Geometric shape recognition and measurement in OpenCV
Geometric shape recognition and measurement in OpenCV
Writing with code and being compassionate
I often see people who have learned OpenCV not long ago asking how to recognize some simple geometric shapes and their colors. In fact, with OpenCV's contour discovery and geometric analysis related functions, it takes less than 100 lines of code to implement these simple geometric shape recognition and object measurement related operations very well. This article will show you how to implement the following functions through OpenCV contour discovery and geometric analysis related functions.
- Geometric shape recognition (identify triangles, quadrilateral/rectangles, polygons, circles)

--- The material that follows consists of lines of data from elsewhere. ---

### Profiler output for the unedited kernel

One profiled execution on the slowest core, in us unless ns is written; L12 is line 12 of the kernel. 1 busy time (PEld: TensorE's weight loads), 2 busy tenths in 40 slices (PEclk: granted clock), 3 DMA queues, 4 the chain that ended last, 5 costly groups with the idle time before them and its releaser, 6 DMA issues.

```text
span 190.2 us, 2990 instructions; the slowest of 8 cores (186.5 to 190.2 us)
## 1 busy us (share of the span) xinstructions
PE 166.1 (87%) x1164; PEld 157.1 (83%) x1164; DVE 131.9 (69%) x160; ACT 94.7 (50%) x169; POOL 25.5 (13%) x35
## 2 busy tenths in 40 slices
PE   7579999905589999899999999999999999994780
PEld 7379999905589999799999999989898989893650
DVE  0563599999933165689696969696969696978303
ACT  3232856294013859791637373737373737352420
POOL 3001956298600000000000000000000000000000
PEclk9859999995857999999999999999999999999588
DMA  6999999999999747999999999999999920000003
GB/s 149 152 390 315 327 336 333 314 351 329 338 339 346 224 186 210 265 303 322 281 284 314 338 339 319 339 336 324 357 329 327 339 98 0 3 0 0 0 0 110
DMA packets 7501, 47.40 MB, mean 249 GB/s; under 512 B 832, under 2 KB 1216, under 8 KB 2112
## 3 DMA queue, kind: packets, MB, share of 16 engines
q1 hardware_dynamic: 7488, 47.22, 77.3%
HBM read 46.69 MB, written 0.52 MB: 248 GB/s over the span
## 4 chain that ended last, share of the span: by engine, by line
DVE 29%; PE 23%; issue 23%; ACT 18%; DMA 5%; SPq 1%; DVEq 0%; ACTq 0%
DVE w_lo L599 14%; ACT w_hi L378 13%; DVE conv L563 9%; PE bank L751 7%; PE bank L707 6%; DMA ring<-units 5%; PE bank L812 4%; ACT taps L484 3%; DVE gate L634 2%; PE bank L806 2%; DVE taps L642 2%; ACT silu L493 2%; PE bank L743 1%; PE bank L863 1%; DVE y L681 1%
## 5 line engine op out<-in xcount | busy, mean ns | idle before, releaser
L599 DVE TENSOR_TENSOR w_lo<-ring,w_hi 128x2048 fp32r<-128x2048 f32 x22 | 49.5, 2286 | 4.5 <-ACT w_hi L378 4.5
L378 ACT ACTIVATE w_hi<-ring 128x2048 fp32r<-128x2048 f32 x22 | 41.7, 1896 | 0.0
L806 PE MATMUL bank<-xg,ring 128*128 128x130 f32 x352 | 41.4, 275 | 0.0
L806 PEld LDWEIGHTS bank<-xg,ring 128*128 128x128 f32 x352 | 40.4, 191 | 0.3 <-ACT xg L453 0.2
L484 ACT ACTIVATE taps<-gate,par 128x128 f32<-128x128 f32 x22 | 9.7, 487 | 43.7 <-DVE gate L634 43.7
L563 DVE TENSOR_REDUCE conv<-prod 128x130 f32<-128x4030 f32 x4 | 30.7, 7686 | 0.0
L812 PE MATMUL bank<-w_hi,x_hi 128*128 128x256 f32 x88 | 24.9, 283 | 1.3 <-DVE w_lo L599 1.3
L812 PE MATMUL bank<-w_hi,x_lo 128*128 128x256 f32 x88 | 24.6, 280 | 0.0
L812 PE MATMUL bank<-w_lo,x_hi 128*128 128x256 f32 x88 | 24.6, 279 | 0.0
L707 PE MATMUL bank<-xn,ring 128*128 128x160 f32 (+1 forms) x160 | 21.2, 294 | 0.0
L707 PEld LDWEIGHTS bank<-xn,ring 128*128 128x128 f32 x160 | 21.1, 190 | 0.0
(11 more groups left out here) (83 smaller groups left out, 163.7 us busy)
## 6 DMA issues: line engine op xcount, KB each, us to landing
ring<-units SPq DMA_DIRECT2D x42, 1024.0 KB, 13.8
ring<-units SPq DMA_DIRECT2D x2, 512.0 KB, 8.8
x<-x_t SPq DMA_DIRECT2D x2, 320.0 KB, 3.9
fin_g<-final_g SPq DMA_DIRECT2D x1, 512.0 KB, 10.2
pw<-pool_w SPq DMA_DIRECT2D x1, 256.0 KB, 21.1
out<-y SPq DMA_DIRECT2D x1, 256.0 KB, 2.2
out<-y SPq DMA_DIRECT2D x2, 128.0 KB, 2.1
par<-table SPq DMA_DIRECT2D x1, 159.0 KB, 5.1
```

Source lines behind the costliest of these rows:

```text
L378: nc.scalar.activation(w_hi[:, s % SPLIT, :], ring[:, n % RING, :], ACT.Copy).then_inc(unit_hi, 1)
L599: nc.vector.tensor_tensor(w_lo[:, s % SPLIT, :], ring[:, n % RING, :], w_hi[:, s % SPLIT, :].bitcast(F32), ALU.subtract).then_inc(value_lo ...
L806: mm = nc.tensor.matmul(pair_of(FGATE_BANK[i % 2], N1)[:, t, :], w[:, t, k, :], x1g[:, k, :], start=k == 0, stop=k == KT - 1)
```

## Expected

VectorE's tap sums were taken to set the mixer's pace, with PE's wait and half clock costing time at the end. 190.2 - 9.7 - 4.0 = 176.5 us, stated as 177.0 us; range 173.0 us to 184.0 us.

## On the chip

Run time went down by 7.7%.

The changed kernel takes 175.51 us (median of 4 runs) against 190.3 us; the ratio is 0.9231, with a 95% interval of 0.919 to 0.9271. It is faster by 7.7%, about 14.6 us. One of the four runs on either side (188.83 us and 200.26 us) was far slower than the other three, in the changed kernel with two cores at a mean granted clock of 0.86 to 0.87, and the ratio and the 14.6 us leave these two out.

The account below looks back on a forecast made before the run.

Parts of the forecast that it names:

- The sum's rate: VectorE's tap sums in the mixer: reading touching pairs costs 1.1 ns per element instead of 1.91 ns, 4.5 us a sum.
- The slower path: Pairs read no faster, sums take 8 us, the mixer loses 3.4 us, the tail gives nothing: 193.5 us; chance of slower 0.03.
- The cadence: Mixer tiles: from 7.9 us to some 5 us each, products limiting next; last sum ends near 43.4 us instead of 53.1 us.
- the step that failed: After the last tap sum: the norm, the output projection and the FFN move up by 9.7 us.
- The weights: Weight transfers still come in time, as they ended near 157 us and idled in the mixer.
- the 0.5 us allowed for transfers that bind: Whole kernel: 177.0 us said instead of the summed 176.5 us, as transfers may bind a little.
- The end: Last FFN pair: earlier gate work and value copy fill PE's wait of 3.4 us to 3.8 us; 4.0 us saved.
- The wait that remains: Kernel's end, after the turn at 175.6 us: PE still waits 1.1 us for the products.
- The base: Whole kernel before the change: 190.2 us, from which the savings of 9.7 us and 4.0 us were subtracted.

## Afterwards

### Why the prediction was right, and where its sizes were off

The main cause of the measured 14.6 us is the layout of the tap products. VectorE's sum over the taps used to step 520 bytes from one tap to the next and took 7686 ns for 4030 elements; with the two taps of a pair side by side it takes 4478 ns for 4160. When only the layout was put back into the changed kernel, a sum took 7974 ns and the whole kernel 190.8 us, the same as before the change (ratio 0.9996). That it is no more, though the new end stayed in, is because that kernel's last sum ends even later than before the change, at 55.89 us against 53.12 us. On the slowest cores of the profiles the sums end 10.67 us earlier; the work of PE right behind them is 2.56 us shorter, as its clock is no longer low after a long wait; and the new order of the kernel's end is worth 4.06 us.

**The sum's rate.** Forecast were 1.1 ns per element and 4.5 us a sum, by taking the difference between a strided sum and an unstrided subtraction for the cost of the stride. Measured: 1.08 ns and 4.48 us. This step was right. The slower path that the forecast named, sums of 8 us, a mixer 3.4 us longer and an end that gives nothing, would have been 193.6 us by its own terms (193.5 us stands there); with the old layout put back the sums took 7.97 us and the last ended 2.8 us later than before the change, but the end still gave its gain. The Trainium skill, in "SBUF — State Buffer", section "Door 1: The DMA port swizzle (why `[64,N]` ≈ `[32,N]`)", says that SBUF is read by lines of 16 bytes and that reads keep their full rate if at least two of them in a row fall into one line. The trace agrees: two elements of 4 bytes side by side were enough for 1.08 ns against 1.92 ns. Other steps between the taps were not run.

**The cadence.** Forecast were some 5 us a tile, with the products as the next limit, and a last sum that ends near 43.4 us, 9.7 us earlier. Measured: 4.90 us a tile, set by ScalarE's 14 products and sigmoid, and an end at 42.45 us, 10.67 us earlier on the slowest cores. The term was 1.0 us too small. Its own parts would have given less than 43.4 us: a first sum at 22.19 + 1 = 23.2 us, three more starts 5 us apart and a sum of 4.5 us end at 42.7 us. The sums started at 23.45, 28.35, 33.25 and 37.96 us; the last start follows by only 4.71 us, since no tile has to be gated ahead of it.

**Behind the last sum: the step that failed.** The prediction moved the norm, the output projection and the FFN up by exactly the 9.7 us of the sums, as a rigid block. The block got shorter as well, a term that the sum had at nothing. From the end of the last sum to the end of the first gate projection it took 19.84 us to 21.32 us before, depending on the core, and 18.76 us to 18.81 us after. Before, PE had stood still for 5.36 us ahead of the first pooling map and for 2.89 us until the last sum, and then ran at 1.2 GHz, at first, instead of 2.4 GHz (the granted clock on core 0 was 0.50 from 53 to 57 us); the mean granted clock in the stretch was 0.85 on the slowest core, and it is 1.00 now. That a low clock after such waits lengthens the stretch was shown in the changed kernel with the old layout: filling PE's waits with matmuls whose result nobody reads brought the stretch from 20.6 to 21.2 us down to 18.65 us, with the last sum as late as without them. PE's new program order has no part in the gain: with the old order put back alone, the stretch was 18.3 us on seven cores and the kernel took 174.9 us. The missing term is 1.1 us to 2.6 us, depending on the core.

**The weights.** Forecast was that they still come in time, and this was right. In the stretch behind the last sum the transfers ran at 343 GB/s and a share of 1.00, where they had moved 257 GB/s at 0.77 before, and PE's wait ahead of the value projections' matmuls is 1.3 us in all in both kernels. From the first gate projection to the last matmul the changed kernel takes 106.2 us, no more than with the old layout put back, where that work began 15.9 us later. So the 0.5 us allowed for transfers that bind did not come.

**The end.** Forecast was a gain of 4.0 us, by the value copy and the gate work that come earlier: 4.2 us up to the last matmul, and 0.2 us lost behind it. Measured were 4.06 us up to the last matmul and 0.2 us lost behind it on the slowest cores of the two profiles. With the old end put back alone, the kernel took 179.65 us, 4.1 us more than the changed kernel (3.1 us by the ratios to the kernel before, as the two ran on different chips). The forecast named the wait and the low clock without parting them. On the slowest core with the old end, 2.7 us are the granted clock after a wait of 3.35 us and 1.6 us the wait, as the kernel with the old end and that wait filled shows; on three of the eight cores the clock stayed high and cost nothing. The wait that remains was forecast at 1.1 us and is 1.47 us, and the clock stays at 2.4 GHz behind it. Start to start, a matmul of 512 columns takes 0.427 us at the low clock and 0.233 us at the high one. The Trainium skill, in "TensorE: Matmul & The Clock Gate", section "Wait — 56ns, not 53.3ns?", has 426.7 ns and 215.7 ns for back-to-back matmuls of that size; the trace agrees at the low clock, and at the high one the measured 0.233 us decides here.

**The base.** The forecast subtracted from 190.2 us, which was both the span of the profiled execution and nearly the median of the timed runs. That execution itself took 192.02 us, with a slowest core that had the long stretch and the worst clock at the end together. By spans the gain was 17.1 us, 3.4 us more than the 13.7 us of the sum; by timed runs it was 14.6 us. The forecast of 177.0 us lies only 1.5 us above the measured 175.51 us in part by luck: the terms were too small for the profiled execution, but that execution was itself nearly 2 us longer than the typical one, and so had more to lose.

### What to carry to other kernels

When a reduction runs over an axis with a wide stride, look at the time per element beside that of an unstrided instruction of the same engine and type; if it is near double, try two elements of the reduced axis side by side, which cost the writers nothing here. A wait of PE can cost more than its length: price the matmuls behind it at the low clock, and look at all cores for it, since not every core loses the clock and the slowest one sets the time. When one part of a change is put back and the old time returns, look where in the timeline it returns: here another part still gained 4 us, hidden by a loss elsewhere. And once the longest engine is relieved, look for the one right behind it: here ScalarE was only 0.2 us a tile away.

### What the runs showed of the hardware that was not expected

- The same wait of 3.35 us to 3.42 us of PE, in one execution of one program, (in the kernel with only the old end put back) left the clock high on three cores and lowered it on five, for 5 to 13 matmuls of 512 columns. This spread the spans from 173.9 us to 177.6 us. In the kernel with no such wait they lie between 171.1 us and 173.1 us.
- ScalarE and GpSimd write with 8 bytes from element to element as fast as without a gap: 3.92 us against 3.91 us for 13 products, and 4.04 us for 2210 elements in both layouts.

- Calculate geometric shape area and perimeter, center location
- Extracting the colors of geometric shapes
Before we get to the specific code implementation and program demonstration, let's get some concepts straight.
I: Introduction to basic concepts and functions
1. Contours
What is a contour? Simply put, a contour is a series of points connected to form a shape, they have the same color, contour discovery is a very useful tool for object analysis, object detection, etc. When using contour discovery related functions in OpenCV, the input image is required to be a binary image, so that it is easy to contour extraction, edge extraction and other operations. The functions and parameters for profile discovery are explained as follows.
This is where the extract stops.